Wavy lines. The closest a Victorian urchin would get to a square meal, without eating soot from their chimney brushes.
Bisto today. Scares something of the same consistency out of me. Note that there are no urchins in this Post-Thatcher, "pretending the homeless don't exist" era.
"Give me that plate of veg, Corky you slaaag! Or I'll cut 'cha!"
The new advertising isn't quite as wholesome or surprising.
Now, the legend reads; "Aah! Bisto."
That, to me, implies a nasty shock.
Aah! Bisto!
I can relate: I've been surprised once or twice. Especially when I had a chocolate sponge that I thought was supposed to come with chocolate sauce...but didn't.
And this just smacks to me of someone who doesn't understand language. It's changed the image of the Bisto Kids from lovable knife-fight urchins to victims of Aversion Therapy or something.
Are we that weak-willed that we're supposed to be genuinely surprised by the crap we fill our shopping trolleys with?

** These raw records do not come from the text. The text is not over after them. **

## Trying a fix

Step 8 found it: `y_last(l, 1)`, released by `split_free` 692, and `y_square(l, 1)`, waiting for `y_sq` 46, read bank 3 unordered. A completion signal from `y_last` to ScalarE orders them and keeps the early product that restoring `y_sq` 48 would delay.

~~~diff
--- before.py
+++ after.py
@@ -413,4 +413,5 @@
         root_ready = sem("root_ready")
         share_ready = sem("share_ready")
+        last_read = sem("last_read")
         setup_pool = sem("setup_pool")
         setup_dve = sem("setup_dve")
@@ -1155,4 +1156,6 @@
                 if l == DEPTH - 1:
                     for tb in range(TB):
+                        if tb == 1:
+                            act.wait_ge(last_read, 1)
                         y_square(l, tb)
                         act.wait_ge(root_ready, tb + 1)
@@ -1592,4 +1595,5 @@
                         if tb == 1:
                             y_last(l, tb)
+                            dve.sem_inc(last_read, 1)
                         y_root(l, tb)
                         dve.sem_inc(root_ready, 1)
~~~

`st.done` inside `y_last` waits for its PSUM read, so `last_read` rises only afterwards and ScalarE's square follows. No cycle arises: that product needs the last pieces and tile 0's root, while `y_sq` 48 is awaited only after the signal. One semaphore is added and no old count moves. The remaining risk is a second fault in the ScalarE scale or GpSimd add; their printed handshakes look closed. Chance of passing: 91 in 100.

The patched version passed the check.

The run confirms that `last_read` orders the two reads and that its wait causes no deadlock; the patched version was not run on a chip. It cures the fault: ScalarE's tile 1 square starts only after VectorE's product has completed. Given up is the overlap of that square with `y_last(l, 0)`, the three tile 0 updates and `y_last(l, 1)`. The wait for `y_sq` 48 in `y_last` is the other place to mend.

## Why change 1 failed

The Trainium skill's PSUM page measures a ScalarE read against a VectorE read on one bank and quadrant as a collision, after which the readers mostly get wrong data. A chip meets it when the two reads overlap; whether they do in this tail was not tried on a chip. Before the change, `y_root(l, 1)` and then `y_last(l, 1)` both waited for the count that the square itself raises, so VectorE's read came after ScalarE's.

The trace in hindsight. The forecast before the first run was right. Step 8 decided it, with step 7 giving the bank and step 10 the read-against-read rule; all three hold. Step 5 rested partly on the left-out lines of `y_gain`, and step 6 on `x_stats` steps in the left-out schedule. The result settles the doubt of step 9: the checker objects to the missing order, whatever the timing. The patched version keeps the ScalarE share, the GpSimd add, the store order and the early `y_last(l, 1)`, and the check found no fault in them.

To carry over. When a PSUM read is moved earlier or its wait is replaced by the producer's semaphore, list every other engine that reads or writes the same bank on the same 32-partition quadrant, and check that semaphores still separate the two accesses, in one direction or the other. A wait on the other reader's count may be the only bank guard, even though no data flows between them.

What next? "Shite! Toilet Duck!" "Oh, Holy Jesus and all His Saints and Angels in Heaven! Oven Chips!"
And it just ain't right. It's the wrong sort of message to send to our kids.

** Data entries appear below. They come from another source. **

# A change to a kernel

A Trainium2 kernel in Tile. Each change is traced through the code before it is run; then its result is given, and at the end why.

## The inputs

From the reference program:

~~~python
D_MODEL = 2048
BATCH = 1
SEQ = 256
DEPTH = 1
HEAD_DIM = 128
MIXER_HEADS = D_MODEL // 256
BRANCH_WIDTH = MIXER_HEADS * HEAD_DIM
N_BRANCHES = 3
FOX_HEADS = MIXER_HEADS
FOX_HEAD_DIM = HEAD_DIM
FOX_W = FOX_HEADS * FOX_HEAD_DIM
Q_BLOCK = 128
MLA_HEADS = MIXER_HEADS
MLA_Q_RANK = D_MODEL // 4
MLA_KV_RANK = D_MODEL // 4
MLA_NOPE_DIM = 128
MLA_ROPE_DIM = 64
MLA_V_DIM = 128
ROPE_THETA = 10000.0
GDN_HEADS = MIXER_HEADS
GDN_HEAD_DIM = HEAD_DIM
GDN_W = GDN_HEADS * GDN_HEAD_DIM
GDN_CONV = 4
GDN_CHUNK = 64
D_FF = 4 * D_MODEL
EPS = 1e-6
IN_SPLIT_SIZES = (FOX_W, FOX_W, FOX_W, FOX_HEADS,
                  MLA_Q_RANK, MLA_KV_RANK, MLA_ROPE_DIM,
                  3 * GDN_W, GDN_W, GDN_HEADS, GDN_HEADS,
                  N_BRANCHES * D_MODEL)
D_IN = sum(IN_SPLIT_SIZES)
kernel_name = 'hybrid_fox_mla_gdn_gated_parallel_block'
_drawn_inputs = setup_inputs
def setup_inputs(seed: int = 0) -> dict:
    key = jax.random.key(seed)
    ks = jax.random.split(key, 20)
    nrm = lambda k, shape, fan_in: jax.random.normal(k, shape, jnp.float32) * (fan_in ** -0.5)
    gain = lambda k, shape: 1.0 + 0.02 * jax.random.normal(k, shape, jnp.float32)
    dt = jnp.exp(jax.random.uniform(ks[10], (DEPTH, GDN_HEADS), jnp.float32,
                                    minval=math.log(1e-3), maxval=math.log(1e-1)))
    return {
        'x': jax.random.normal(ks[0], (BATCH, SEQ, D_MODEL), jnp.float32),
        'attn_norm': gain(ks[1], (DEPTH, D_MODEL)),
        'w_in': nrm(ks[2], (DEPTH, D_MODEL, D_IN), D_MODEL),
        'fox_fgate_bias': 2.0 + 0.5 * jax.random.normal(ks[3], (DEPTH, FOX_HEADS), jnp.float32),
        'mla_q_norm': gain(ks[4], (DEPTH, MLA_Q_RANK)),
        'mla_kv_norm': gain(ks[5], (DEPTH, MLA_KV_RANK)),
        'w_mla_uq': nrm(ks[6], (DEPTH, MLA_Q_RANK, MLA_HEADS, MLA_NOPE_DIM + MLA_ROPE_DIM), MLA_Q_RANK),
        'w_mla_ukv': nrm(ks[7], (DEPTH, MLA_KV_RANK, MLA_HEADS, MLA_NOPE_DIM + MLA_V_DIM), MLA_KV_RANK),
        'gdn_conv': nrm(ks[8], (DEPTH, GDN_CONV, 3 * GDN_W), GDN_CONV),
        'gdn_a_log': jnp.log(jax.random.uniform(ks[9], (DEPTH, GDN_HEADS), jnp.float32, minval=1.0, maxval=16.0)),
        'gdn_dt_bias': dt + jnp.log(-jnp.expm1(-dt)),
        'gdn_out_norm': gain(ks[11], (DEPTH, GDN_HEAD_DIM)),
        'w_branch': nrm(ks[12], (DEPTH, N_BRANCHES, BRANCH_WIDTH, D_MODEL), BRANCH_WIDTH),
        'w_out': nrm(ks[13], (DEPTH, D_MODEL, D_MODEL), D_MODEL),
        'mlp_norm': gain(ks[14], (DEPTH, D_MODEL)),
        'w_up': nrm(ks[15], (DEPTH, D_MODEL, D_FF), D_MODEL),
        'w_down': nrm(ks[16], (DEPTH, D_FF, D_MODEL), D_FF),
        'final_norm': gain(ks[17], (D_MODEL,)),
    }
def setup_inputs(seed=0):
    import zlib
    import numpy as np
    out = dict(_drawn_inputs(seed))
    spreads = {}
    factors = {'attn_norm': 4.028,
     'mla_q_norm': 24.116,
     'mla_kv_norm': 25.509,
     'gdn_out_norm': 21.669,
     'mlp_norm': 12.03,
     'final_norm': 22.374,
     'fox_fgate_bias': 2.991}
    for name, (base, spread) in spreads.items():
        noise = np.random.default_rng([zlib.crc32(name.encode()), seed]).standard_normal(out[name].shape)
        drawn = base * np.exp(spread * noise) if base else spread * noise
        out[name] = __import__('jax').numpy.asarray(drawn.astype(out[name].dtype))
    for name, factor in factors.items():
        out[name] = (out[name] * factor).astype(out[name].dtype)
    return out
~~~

Don't encourage it. Don't buy this product until it bears a slogan you can be proud of.
Like "Fuck. I didn't want Fucking Bisto on my dinner. It's filthy."
You know, I think I might have been persuaded that I was overreacting to this whole thing if it weren't for the crackbaby knife-fighters with the plate of greasy spuds on that picture above.
Seriously, dude. That's fucked up right there.
Incidentally, while researching this...er, rant on the Internet, I found this appetizing web page:
Cafe Primavera- Italian bisto atmosphere with three locations in San Jose.
Mmmm. Nice.
Matthew Craig, 18th July 2001. 1600 Words. Aah!
Dedicated to Johnny Boy. Up the Villa!